==== LISTED RECORDS
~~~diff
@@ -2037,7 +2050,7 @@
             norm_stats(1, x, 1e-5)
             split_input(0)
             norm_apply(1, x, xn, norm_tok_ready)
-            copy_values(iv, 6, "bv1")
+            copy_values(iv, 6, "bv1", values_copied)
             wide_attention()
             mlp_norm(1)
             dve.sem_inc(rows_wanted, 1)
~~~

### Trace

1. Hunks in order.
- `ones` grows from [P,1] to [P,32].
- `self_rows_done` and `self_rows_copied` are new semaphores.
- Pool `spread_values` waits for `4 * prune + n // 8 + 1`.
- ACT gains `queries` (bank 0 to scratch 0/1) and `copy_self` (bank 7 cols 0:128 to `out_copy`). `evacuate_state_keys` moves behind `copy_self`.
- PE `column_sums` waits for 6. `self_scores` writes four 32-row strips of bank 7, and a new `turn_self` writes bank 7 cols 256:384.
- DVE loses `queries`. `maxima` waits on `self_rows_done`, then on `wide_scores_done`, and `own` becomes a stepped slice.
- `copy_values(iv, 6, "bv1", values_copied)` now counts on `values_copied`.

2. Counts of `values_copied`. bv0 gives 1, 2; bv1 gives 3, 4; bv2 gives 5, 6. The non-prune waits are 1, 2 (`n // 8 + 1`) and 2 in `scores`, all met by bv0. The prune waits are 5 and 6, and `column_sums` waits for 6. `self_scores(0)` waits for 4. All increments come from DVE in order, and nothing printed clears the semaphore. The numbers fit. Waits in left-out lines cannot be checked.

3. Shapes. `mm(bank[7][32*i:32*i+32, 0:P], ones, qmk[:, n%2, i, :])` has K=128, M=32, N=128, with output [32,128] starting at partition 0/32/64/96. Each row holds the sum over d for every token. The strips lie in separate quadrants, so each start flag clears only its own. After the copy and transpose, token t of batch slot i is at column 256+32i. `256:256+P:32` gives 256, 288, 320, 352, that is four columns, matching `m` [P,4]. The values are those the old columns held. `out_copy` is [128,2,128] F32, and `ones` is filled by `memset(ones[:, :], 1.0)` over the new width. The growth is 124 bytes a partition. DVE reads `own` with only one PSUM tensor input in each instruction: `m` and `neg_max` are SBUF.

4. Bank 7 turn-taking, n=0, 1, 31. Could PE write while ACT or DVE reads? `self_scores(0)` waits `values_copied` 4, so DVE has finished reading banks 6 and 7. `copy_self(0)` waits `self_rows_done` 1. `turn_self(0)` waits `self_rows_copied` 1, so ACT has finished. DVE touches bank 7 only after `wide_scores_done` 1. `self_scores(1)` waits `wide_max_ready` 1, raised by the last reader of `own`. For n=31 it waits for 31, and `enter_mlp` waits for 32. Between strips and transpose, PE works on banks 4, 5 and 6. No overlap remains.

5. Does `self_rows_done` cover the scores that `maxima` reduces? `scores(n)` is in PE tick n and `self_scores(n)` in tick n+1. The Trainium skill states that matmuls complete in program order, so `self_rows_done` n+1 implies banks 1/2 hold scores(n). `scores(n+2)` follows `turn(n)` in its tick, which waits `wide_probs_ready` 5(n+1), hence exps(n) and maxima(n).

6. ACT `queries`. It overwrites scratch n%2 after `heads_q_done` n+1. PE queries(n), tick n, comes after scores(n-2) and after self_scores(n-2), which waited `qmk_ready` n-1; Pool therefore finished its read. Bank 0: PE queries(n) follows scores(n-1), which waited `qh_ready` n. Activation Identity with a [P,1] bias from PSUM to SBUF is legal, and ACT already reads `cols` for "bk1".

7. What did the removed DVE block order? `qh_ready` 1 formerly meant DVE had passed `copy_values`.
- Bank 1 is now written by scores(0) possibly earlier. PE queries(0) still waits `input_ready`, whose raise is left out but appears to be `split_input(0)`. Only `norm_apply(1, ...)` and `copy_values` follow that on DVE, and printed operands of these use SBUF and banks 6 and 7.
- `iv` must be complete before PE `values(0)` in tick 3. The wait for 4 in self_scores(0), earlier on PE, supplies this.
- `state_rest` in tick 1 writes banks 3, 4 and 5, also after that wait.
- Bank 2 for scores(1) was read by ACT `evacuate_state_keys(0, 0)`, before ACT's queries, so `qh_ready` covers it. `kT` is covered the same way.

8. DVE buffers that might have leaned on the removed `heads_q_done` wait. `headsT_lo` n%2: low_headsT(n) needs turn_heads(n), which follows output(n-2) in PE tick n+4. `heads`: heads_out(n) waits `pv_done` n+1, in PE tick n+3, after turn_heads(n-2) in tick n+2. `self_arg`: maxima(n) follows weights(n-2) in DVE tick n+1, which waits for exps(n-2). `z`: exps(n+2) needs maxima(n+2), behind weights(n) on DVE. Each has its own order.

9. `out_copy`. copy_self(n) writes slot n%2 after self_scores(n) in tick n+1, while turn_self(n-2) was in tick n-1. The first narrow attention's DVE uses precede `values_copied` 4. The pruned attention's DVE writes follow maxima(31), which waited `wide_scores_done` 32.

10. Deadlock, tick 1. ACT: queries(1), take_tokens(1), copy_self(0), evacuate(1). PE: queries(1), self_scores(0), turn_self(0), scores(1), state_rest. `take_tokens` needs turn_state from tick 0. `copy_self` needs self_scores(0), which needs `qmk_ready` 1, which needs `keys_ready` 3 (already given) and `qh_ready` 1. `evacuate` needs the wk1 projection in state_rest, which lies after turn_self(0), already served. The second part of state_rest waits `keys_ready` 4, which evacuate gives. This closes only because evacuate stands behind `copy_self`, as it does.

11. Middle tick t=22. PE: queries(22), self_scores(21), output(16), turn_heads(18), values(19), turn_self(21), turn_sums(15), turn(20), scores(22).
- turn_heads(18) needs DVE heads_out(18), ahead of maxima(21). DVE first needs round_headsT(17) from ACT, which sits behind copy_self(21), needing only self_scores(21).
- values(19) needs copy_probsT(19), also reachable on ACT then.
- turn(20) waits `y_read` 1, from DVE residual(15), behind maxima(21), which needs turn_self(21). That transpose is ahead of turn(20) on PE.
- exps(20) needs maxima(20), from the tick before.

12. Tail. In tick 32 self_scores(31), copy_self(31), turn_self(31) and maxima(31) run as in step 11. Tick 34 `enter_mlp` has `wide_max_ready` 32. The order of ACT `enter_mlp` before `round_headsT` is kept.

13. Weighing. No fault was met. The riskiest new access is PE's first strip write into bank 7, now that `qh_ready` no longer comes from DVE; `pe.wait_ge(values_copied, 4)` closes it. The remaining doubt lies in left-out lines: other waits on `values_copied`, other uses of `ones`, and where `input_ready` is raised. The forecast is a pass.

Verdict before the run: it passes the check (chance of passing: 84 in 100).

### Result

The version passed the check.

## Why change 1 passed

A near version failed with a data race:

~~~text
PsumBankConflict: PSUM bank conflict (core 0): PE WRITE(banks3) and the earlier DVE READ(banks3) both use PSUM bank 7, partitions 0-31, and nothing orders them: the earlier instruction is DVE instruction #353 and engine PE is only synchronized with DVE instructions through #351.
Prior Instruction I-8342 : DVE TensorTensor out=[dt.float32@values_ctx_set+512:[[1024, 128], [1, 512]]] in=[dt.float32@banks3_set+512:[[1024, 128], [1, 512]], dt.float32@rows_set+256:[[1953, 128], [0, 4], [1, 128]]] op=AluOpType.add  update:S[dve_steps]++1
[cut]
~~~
========
● **GOAL OF THE EXERCISE**
Return only the lines from the beginning of the material up to and including the line with "7 cols 256:384.", exactly as written.

● **THE ANSWER**
~~~diff
@@ -2037,7 +2050,7 @@
             norm_stats(1, x, 1e-5)
             split_input(0)
             norm_apply(1, x, xn, norm_tok_ready)
-            copy_values(iv, 6, "bv1")
+            copy_values(iv, 6, "bv1", values_copied)
             wide_attention()
             mlp_norm(1)
             dve.sem_inc(rows_wanted, 1)
~~~

### Trace

1. Hunks in order.
- `ones` grows from [P,1] to [P,32].
- `self_rows_done` and `self_rows_copied` are new semaphores.
- Pool `spread_values` waits for `4 * prune + n // 8 + 1`.
- ACT gains `queries` (bank 0 to scratch 0/1) and `copy_self` (bank 7 cols 0:128 to `out_copy`). `evacuate_state_keys` moves behind `copy_self`.
- PE `column_sums` waits for 6. `self_scores` writes four 32-row strips of bank 7, and a new `turn_self` writes bank 7 cols 256:384.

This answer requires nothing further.